The numerator of the function is a square root expression. Because any positive number and zero can have a square root, so the number inside the square root must be
large and equal to zero. That is, 5 - |x - 3| >= 0. This is our first inequality. Look the denominator lg(8 - 2^{x}), one of the property of logarithm is: negative
number and zero do not have logarithm, so we get 8 - 2^{x} > 0. This is our second inequality. If the denominator of a fraction is zero, then the fraction will be undefined.
So the denominator of a fraction can not be zero. Another property of the logarithm is: the logarithm of one is zero. That is, log 1 = 0. So 8 - 2^{x} can not be one.
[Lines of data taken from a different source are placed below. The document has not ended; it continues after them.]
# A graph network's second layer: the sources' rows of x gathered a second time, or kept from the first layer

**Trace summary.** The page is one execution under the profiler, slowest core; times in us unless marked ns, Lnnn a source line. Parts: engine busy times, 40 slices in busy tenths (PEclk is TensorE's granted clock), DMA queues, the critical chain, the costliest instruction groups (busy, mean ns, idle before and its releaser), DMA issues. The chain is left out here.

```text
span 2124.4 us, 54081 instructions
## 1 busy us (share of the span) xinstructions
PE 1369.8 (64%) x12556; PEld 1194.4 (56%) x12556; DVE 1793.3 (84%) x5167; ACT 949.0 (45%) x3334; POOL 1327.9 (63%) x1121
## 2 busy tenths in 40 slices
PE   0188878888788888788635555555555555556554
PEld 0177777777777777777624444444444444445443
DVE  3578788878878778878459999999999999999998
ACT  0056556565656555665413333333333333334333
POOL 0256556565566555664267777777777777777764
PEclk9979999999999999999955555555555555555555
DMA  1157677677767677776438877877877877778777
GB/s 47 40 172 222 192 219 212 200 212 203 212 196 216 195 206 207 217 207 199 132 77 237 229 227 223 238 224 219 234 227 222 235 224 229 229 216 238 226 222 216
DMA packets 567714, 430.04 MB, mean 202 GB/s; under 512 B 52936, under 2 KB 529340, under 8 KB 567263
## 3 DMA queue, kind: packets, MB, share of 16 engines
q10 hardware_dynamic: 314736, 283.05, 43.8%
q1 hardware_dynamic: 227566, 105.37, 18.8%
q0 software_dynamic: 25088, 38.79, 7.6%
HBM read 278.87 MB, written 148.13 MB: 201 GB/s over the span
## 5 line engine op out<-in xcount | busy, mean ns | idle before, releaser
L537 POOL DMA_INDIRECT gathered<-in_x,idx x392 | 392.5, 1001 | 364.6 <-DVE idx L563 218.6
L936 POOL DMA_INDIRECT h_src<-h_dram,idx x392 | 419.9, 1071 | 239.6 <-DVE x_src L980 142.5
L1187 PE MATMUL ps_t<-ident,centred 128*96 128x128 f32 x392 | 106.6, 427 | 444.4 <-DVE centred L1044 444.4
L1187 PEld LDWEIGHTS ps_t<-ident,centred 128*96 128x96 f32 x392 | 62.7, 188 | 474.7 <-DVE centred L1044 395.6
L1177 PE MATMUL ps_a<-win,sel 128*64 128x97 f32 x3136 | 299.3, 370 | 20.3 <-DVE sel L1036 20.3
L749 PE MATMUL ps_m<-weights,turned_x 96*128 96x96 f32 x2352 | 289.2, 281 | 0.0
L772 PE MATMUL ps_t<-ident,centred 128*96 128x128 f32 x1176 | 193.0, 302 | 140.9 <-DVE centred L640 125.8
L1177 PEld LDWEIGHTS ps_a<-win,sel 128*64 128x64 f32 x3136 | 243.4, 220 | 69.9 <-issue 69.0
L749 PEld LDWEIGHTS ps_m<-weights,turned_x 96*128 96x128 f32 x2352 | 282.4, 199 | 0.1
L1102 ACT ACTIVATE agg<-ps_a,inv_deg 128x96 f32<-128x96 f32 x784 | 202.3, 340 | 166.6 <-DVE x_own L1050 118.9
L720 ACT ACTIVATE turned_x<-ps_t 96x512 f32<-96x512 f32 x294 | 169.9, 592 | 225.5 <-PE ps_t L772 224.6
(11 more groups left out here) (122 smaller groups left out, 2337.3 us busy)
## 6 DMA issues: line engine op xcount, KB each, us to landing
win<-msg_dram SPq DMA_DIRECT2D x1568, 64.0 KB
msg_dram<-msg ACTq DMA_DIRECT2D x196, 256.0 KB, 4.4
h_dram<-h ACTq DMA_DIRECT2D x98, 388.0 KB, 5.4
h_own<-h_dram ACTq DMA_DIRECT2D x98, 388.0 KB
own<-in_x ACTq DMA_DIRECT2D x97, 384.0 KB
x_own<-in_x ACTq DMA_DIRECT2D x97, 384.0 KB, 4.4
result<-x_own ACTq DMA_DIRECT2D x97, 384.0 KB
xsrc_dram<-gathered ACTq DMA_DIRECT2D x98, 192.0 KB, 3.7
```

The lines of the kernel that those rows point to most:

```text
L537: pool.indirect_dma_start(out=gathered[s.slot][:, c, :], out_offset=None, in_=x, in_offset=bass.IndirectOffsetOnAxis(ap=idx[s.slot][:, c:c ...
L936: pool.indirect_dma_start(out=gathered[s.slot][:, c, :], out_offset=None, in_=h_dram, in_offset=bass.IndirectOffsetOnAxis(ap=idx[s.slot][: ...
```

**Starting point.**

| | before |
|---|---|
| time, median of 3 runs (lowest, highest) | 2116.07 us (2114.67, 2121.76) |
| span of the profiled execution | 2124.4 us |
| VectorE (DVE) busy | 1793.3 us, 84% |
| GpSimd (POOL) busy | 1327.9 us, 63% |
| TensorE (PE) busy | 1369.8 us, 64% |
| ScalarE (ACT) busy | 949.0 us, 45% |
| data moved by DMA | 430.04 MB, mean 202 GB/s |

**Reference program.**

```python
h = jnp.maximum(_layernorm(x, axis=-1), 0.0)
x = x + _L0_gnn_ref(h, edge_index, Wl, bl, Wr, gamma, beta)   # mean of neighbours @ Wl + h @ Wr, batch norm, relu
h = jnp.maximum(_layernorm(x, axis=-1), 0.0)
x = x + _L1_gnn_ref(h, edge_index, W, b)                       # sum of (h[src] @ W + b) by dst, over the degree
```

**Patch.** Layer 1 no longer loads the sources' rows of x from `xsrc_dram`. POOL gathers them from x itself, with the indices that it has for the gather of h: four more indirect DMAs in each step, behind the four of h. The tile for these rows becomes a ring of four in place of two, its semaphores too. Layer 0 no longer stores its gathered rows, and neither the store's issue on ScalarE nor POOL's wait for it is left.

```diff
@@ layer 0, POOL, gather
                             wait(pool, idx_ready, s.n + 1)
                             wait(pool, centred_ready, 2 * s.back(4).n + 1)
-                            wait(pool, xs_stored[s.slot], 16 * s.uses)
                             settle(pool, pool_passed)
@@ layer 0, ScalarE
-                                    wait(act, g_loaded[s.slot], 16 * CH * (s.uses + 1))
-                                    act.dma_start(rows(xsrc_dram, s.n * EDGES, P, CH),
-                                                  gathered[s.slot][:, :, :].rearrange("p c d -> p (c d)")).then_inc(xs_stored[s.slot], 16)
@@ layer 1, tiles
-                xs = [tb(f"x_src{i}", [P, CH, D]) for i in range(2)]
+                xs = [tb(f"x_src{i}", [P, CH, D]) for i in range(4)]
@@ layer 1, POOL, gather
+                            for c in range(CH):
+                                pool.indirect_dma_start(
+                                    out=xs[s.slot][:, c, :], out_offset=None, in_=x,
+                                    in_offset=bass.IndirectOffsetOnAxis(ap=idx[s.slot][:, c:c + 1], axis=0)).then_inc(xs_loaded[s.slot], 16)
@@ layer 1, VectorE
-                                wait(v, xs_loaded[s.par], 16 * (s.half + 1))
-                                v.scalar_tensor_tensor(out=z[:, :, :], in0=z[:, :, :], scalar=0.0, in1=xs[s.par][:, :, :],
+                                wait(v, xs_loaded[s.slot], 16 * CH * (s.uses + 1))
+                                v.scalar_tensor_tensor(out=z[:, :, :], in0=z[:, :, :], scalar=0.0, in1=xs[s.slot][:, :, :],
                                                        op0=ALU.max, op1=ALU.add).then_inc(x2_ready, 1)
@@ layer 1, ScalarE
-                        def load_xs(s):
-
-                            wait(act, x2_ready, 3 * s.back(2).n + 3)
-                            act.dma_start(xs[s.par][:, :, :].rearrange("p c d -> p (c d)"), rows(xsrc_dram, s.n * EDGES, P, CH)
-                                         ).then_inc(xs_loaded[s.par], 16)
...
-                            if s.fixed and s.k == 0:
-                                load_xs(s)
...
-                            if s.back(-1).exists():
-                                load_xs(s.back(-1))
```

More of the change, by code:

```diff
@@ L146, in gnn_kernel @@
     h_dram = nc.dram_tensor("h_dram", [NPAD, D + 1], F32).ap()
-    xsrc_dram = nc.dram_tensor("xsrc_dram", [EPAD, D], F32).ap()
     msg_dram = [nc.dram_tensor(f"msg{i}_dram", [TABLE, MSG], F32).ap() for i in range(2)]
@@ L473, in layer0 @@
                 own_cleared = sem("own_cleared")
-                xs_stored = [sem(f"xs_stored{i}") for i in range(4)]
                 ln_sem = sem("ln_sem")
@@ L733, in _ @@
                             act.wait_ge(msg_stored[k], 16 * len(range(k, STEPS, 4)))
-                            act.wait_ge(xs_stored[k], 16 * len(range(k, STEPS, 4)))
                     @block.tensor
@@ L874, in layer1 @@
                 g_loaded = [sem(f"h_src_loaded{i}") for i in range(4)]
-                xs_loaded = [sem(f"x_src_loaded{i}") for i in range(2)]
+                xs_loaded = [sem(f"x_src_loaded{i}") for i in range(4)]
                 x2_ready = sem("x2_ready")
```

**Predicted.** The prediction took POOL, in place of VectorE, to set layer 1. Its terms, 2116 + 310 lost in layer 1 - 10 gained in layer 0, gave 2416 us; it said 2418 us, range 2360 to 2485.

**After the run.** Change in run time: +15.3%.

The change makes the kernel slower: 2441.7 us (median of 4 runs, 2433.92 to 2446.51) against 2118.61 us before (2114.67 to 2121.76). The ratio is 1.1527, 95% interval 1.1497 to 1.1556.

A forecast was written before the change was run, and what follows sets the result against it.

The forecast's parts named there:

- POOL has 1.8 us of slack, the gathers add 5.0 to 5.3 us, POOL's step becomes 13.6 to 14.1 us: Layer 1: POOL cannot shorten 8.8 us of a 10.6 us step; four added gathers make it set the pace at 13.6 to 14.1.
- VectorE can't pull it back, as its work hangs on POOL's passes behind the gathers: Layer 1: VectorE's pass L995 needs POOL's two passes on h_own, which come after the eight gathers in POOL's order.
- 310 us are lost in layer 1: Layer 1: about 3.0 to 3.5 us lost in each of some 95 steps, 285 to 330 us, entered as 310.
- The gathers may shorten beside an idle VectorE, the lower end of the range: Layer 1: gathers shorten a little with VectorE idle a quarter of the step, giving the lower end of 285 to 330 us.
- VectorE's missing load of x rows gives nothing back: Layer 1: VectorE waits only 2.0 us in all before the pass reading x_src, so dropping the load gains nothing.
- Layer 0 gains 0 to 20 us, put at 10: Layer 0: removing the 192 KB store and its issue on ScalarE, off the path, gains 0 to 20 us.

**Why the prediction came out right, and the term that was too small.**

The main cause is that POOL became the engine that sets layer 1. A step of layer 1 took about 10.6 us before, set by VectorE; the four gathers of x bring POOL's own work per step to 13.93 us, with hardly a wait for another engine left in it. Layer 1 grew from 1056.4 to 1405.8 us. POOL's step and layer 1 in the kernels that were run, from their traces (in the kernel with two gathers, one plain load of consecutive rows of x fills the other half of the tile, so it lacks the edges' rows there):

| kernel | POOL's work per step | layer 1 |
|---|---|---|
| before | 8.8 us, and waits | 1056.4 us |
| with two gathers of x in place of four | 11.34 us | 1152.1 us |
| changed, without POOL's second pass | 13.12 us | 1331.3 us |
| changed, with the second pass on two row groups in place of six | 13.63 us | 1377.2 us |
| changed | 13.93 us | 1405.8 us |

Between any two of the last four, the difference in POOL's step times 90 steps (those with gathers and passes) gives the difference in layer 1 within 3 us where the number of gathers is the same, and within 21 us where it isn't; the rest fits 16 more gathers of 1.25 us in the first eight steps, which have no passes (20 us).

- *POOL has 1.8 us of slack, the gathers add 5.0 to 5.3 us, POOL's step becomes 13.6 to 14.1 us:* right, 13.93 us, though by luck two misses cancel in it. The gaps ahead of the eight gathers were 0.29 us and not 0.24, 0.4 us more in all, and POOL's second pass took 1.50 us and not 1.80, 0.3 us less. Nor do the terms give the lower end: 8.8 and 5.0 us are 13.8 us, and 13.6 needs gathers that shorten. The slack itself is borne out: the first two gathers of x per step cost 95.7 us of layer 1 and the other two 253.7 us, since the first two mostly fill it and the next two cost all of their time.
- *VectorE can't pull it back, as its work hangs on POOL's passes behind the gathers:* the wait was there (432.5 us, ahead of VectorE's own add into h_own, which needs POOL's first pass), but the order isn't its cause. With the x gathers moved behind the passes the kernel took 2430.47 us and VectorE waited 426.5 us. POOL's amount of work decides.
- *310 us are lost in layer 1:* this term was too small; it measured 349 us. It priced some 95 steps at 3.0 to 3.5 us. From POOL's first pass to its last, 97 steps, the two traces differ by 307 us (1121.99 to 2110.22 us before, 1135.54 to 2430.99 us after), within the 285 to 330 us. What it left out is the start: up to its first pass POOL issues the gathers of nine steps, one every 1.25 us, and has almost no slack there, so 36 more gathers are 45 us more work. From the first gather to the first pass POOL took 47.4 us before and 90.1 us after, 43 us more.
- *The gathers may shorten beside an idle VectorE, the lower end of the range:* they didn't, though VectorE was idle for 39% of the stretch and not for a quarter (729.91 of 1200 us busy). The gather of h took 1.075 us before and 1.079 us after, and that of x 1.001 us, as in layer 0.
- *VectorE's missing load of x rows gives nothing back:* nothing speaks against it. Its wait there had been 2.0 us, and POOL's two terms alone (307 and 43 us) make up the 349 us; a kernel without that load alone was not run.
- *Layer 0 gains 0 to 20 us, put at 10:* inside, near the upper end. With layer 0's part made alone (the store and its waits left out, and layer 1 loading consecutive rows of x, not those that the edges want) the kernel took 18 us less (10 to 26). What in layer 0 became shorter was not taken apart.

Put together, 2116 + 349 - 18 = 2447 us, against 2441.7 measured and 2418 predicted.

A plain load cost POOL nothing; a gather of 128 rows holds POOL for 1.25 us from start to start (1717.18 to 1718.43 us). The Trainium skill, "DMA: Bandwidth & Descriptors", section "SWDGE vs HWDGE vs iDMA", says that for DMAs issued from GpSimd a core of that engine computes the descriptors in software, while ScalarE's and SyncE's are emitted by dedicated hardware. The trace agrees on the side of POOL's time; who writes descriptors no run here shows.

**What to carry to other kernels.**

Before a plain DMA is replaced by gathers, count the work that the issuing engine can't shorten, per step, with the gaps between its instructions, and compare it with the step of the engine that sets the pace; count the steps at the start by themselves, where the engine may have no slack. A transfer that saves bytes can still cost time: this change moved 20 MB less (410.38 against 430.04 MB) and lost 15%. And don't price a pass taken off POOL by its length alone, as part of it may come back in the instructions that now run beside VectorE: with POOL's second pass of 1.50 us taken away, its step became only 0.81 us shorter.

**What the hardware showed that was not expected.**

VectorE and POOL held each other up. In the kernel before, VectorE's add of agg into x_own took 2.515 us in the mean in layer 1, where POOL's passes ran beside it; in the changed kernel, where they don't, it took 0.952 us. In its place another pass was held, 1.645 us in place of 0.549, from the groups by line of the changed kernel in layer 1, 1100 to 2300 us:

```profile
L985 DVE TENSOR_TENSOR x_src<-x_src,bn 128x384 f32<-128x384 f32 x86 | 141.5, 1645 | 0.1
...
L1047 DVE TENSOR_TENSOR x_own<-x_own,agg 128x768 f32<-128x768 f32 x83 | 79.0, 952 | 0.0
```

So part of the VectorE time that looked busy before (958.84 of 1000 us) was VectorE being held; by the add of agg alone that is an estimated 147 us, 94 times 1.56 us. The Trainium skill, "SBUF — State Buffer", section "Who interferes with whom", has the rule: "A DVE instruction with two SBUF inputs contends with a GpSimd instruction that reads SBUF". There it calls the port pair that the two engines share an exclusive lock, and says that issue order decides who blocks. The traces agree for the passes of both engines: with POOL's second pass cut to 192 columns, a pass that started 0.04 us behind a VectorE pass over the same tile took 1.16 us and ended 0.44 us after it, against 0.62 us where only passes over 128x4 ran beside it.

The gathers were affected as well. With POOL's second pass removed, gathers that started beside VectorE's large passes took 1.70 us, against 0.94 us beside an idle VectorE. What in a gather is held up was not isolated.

That is, 8 - 2^{x} not equal to 1. This is our third condition. The domain of the function must satisfy the three conditions. Solving the first inequality involved
in absolute value inequality. 5 - |x - 3| >= 0. Move the -|x - 3| to the right side of the inequality. We get |x - 3| <= 5. Apply the property of the absolute value
inequality, -5 <= x - 3 <= 5. Add 3 to each side of the inequalities, -2 <= x <= 8. So x must be in the range of [-2, 8]. In second inequality,
8 - 2^{x} < 0. Move the -2^{x} to the right side of the inequality, we get 2^{x} < 8. Note: 8 is equal to 2^{3}. So 2^{x} < 2^{3}.
Then x < 3. Combine the first inequality and the second inequality, we get that x must be in the range of [-2, 3]. Look the third condition: 8 - 2^{x} not equal to 1.
Move 1 to the left side of the not equal sign and move -2^{x} to the right side of the not equal sign. We get that 8 - 1 not equal to 2^{x}. That is, 7 not equal to 2^{x}.
Apply logarithm, then log 7 not equal to x log2, then x not equal to log7 ÷ log2. So the domain of y is its independent variable x in the range of [-2, 3] and x not equal to log7 ÷ log2.